**Provided entries**

***

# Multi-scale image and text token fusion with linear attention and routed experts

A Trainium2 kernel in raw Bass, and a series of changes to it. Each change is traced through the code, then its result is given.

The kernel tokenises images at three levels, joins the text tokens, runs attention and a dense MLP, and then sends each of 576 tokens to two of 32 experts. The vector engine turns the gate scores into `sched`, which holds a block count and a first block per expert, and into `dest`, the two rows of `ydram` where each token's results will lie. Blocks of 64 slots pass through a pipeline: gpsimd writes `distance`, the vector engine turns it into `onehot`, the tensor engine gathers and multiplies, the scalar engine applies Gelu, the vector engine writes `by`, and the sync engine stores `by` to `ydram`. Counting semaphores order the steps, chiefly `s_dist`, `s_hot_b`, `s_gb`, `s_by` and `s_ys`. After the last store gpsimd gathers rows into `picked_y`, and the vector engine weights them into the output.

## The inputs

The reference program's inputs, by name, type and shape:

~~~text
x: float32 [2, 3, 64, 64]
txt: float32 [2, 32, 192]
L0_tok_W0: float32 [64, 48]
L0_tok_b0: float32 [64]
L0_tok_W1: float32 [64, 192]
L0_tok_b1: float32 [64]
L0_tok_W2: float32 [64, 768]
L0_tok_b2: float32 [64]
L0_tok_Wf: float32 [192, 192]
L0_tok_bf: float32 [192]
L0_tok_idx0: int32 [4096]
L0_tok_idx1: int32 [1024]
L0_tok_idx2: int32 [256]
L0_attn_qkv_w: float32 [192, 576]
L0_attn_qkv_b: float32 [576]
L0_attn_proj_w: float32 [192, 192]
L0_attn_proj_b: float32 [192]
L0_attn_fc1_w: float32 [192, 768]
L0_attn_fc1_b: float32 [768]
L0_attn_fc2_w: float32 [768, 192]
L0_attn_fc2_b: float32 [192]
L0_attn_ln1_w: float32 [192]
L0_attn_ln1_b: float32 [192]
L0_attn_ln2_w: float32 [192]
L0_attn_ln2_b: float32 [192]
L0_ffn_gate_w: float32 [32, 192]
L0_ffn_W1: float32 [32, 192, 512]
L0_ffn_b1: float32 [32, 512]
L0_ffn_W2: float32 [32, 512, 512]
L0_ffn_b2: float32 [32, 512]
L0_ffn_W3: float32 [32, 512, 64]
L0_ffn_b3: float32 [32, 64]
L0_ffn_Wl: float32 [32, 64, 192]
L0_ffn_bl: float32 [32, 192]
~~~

***

Supply the number of lines above that contain the word "inputs", and nothing else.

**Written answer**
2